Work to be completed: Whenever a line below mentions the word "data", that line should be copied.

Entries provided:
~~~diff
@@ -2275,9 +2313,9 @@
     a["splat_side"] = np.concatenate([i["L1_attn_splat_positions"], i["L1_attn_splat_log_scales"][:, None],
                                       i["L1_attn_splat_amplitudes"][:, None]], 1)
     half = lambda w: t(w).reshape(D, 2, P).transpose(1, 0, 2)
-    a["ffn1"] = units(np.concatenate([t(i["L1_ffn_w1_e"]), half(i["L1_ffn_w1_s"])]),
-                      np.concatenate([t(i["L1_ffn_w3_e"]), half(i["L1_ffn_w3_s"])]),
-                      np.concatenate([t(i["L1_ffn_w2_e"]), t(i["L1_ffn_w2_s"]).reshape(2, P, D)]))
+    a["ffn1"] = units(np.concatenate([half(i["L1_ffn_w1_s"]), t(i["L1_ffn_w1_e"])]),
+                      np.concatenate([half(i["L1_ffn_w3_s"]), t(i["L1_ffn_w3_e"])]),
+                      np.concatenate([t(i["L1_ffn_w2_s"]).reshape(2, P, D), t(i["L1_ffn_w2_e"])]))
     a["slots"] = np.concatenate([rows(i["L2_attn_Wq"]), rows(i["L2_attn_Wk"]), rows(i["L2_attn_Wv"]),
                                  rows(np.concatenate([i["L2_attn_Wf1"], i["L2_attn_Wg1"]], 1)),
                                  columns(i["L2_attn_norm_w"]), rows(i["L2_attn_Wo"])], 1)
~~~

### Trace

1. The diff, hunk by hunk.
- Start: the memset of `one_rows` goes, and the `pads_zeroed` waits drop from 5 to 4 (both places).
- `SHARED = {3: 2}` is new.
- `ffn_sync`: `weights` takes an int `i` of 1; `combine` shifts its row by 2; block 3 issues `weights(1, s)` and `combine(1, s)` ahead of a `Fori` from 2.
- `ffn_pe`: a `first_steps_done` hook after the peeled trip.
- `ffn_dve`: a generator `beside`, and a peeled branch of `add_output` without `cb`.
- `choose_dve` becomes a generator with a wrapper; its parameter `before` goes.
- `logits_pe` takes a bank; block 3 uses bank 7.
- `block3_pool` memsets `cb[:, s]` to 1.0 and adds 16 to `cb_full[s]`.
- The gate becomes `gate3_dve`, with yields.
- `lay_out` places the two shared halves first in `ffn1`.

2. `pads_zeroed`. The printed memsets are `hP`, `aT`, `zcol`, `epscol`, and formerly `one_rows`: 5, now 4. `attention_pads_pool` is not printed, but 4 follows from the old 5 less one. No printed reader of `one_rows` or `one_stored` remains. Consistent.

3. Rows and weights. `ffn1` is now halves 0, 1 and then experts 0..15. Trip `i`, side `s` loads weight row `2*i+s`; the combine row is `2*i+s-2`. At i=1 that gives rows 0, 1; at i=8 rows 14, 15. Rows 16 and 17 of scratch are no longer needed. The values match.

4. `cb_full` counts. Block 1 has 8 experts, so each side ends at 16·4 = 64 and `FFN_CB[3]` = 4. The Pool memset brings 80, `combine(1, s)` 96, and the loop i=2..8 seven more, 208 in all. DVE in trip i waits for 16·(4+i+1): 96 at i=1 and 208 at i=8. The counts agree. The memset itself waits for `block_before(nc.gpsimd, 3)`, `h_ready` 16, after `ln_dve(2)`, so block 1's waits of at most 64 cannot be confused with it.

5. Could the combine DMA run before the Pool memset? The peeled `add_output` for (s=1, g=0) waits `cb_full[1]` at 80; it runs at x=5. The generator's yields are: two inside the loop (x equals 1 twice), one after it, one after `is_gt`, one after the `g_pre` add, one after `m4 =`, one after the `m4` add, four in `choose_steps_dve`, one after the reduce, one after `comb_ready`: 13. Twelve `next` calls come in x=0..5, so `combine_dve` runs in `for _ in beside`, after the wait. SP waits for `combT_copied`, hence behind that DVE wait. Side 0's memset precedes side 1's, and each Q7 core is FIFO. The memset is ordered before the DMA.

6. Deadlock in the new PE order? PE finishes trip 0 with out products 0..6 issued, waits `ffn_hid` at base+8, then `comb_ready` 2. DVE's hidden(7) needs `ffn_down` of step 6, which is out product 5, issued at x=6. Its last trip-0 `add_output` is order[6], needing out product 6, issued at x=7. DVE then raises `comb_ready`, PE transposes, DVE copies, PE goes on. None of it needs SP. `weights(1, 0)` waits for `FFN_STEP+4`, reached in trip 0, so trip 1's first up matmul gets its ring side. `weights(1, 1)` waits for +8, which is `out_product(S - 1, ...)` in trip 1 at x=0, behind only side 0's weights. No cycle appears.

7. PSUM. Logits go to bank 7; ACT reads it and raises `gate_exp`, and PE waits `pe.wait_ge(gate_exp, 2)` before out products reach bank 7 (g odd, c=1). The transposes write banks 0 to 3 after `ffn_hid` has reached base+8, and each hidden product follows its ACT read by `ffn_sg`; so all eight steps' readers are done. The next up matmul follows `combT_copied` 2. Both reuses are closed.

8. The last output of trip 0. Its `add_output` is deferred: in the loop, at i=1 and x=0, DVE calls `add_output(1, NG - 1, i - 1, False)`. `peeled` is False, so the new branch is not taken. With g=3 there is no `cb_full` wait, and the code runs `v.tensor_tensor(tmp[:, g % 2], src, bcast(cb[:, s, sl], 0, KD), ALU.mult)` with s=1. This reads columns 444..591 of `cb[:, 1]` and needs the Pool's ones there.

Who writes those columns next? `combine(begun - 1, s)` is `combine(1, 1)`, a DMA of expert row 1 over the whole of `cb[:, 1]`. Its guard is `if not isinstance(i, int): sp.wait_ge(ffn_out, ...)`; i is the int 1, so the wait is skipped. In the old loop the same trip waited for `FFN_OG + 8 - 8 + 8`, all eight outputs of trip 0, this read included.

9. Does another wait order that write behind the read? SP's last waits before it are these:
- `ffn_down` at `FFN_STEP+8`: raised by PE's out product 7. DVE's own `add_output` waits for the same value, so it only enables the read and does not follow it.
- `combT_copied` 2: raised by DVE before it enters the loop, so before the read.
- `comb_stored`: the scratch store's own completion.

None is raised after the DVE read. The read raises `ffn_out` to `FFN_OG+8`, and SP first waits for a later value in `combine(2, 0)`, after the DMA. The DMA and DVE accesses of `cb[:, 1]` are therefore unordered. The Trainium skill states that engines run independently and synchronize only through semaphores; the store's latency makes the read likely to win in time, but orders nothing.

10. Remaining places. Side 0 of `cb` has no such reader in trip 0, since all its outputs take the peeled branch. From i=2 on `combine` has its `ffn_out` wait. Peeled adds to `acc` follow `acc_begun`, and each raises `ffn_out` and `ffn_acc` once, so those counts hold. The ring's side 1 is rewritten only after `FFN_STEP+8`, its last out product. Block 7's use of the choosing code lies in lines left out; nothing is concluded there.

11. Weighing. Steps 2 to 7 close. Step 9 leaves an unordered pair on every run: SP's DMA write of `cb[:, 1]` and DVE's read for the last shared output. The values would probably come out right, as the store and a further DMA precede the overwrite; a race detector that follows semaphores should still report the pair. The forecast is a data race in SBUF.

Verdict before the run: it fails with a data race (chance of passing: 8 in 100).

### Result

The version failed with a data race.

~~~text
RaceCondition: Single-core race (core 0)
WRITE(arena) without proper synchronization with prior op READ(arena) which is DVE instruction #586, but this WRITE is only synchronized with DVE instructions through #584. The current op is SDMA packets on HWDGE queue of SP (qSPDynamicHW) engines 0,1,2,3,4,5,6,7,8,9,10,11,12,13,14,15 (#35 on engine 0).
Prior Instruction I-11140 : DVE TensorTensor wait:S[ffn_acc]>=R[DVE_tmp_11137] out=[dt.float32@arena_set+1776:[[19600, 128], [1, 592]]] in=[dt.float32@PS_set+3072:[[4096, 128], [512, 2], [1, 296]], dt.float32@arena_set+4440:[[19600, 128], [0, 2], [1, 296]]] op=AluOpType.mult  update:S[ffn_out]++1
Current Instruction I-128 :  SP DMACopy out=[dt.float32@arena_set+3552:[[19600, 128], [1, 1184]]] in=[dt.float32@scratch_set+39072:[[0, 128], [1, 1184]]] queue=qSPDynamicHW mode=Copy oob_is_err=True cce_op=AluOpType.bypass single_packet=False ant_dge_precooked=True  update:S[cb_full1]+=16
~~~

Exercise result:
11. Weighing. Steps 2 to 7 close. Step 9 leaves an unordered pair on every run: SP's DMA write of `cb[:, 1]` and DVE's read for the last shared output. The values would probably come out right, as the store and a further DMA precede the overwrite; a race detector that follows semaphores should still report the pair. The forecast is a data race in SBUF.
Verdict before the run: it fails with a data race (chance of passing: 8 in 100).
The version failed with a data race.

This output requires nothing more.